Cela dit, après avoir digéré ma déception, j’ai pris la peine de la visionner une seconde fois. Débarrassée de l’attente exacerbée; de l’espoir disproportionné; de ma propre perception du tome 4 de la saga littéraire, je suis parvenue à mieux apprécier la saison en son ensemble.   

Il y a malgré tout de très beaux moments, notamment le prodigieux cheminement de Roger, petit professeur d’histoire étriqué et un tantinet agaçant, devenant ce personnage incroyablement courageux et empli d’humanité. Il y a la douce maturité qui s’installe dans le couple de Claire et Jamie, le retour de Murtagh – quel bonheur – ! La rencontre avec le touchant quoiqu’un peu irritant William Ransom et surtout les quelques instants passés avec le merveilleux Lord John. Il y a cette force de la nature qui est Jocasta Cameron ! Il y a encore, la belle évolution de petit Ian en homme de valeur, et bien sûr, les retrouvailles avec Brianna ! 
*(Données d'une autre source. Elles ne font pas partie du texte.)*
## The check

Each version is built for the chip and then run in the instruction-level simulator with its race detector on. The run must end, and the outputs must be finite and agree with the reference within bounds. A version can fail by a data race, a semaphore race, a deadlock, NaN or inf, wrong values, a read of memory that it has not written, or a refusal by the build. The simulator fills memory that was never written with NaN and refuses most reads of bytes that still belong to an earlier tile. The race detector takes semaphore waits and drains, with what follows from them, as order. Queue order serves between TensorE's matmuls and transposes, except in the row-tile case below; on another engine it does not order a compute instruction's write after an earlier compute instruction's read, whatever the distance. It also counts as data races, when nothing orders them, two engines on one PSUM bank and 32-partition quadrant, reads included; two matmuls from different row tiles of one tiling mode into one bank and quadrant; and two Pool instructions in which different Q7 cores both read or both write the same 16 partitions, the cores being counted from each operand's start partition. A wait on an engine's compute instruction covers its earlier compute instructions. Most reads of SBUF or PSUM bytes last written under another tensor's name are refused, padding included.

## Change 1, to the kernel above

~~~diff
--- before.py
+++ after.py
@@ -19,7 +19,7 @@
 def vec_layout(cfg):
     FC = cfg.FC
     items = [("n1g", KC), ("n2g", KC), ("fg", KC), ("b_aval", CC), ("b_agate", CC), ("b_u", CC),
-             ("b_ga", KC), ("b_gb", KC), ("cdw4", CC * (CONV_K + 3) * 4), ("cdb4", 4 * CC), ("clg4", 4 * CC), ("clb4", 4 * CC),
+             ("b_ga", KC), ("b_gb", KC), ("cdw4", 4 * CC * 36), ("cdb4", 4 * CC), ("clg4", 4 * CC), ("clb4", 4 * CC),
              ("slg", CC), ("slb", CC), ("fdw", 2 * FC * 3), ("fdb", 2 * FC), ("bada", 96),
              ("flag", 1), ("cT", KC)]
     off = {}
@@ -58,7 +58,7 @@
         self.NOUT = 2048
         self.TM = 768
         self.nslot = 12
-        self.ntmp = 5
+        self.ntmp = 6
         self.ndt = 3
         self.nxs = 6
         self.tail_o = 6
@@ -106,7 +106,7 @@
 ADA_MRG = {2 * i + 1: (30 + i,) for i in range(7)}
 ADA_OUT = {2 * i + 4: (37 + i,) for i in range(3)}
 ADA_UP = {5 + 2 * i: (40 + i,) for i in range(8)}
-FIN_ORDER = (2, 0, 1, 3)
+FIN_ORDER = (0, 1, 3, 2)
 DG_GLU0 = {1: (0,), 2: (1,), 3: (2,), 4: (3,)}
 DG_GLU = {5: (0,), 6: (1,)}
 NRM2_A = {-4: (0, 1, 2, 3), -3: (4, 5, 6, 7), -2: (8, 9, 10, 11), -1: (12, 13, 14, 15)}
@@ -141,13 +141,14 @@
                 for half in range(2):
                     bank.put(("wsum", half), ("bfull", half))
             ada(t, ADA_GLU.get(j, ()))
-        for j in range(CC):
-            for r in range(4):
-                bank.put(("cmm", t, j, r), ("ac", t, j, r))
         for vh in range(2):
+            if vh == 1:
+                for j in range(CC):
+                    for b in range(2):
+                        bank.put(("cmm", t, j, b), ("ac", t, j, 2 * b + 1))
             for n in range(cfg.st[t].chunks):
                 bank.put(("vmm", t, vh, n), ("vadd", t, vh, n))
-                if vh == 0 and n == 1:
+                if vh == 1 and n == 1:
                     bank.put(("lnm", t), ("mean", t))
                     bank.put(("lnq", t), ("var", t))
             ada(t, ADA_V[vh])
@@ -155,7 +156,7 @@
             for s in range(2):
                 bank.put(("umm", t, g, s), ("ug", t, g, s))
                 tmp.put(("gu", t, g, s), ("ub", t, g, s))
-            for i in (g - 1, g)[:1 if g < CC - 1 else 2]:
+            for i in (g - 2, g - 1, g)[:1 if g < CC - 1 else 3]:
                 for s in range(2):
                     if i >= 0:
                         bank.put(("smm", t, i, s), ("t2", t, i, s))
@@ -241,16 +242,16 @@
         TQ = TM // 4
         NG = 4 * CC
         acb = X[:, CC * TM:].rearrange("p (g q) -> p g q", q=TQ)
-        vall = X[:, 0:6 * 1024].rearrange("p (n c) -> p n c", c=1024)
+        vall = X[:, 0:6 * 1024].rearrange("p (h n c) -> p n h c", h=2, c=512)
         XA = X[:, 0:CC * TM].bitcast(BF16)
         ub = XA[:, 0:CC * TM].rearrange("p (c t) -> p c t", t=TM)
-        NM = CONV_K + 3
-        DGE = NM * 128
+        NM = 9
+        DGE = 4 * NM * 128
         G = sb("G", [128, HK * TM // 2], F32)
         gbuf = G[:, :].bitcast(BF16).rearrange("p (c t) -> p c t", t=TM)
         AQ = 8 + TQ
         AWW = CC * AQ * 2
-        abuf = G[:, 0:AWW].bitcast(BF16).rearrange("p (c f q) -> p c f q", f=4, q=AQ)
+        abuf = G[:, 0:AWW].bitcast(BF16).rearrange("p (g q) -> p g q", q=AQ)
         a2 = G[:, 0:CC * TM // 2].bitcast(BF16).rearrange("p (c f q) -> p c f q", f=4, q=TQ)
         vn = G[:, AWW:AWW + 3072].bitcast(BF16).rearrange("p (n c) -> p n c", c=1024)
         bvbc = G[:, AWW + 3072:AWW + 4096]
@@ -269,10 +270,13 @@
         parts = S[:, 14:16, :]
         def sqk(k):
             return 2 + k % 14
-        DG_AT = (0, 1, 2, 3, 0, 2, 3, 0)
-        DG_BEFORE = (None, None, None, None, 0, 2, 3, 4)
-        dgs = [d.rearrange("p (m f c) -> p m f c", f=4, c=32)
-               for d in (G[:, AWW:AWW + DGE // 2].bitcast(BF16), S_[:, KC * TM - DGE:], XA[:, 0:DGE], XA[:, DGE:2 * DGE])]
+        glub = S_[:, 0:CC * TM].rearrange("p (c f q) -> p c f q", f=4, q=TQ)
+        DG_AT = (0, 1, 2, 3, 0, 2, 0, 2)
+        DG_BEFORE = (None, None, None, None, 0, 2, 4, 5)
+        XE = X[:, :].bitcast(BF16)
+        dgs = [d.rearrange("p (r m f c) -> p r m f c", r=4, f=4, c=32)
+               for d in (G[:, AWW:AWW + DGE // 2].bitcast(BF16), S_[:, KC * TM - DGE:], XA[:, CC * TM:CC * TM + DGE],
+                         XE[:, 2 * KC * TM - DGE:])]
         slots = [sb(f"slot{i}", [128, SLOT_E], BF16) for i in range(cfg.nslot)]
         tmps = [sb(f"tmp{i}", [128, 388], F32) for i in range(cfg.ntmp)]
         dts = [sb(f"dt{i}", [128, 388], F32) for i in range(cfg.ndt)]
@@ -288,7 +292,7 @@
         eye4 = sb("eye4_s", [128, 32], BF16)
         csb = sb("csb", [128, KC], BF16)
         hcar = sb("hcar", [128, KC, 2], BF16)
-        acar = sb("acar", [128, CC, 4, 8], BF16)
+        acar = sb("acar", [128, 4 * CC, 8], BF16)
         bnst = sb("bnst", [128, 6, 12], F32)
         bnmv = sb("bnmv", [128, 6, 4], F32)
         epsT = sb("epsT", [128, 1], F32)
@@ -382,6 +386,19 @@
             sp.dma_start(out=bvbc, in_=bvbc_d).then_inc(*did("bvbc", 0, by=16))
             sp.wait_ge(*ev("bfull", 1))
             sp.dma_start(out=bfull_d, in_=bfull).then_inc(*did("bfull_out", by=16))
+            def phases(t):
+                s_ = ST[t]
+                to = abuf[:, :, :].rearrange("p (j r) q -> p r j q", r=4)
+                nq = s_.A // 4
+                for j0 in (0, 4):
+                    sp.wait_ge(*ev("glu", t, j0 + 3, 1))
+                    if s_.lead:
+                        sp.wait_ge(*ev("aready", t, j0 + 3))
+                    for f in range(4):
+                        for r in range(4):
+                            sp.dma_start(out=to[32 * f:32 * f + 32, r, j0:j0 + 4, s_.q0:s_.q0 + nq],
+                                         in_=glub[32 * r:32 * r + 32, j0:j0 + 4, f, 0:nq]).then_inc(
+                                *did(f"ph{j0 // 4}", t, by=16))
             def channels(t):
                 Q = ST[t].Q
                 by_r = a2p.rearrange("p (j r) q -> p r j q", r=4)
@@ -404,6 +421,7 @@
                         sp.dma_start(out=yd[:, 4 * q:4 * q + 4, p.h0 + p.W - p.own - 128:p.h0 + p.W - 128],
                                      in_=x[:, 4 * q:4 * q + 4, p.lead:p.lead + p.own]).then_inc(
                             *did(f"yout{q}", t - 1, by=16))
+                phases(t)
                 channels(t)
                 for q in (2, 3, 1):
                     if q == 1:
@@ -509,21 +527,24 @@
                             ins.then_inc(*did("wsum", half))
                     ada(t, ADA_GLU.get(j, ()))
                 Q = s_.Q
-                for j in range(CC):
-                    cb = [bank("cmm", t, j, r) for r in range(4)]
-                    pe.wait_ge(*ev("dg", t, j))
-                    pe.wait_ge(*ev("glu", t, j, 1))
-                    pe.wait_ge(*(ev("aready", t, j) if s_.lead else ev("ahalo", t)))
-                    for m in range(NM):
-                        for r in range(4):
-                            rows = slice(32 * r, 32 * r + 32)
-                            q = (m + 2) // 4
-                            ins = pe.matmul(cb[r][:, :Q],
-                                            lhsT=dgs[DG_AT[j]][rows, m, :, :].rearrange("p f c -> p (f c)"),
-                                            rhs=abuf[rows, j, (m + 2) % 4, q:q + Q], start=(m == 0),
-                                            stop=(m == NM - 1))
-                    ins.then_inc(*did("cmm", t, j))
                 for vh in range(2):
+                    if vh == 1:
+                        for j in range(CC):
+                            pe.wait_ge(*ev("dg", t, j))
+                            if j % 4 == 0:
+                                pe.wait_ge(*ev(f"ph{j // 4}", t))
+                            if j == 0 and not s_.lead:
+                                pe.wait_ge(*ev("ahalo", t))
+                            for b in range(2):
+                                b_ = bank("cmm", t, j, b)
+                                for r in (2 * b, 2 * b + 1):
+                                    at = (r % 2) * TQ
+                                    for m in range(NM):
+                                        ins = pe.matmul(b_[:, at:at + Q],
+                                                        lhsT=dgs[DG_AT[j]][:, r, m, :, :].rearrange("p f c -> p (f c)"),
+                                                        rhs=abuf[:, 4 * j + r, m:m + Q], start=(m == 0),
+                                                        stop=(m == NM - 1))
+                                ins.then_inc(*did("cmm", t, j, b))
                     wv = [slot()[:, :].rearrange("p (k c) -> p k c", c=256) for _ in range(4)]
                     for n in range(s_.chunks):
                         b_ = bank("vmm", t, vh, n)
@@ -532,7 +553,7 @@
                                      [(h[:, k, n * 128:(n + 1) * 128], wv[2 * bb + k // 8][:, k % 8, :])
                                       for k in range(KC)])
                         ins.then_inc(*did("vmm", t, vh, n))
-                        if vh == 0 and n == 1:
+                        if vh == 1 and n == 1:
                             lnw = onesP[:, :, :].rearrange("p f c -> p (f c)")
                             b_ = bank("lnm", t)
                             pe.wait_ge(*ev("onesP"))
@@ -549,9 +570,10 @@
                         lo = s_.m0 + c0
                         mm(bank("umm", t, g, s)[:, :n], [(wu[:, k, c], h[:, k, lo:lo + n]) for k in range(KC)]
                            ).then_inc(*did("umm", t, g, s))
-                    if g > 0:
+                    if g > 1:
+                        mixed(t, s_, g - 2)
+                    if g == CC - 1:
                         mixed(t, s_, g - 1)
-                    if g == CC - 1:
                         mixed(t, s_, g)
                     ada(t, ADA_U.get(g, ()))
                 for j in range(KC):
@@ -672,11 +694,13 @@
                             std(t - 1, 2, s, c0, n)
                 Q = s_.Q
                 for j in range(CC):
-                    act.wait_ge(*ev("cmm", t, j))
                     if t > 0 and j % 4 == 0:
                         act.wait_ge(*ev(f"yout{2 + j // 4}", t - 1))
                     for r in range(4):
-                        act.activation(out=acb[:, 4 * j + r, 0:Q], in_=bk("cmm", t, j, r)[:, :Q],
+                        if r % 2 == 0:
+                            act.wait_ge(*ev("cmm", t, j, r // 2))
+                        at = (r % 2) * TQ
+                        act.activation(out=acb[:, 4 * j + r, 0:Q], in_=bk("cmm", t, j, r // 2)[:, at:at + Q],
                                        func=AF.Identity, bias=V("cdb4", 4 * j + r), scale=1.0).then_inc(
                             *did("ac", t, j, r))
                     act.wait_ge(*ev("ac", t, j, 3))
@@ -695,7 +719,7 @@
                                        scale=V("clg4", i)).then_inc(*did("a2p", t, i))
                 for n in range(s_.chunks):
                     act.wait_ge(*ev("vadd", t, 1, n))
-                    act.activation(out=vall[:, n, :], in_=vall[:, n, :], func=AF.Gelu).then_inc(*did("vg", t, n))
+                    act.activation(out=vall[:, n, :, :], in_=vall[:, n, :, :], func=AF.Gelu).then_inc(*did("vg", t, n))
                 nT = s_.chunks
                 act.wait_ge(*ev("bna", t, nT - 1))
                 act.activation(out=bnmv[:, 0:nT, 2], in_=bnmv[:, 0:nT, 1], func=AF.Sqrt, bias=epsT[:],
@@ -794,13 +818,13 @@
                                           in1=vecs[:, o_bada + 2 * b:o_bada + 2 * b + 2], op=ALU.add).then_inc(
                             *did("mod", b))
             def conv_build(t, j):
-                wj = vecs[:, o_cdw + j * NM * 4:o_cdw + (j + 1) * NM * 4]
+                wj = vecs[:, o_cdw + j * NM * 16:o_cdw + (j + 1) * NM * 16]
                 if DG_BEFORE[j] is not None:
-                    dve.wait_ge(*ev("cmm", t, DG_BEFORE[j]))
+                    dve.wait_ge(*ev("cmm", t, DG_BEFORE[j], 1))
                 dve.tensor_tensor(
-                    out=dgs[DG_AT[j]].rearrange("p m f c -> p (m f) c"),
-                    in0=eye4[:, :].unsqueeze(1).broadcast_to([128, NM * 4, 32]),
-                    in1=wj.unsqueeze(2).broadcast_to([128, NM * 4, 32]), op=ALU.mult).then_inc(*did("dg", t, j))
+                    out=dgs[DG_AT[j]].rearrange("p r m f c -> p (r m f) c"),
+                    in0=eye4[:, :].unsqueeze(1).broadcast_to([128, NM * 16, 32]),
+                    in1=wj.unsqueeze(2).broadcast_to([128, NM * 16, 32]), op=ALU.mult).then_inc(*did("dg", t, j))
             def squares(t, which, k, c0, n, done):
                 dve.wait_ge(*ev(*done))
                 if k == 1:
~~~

Oui, il y a tout ça, et pourtant, je ne parviens pas à m’ôter de l’esprit que la quatrième saison ne sert qu’à faire le lien entre la trois et la cinq.  

Voilà, c’est dit, ce n’est pas très grave et surtout, ça ne tient qu’à moi. Maintenant, passons au cœur du sujet qui nous réunit ici : le final. 

  

Les deux épisodes, « providence » et « un homme de valeur » (que je ne peux séparer tant ils s’articulent de concert) ont cette particularité de faire s’entrecroiser 4 arcs indépendants qui finiront pas se regrouper. Des histoires parallèles qui mettent en scène un personnage central et un soutien indispensable. 

  

1 — le chemin de croix (pour ne pas dire, la descente aux enfers) de Roger qui semble ne jamais vouloir cesser, avec, en miroir, sa rencontre avec le prêtre français, Alexandre Ferigault. 

2 — En parallèle, le parcours déchirant et à nouveau solitaire de Brianna puis son amitié avec Lord John. 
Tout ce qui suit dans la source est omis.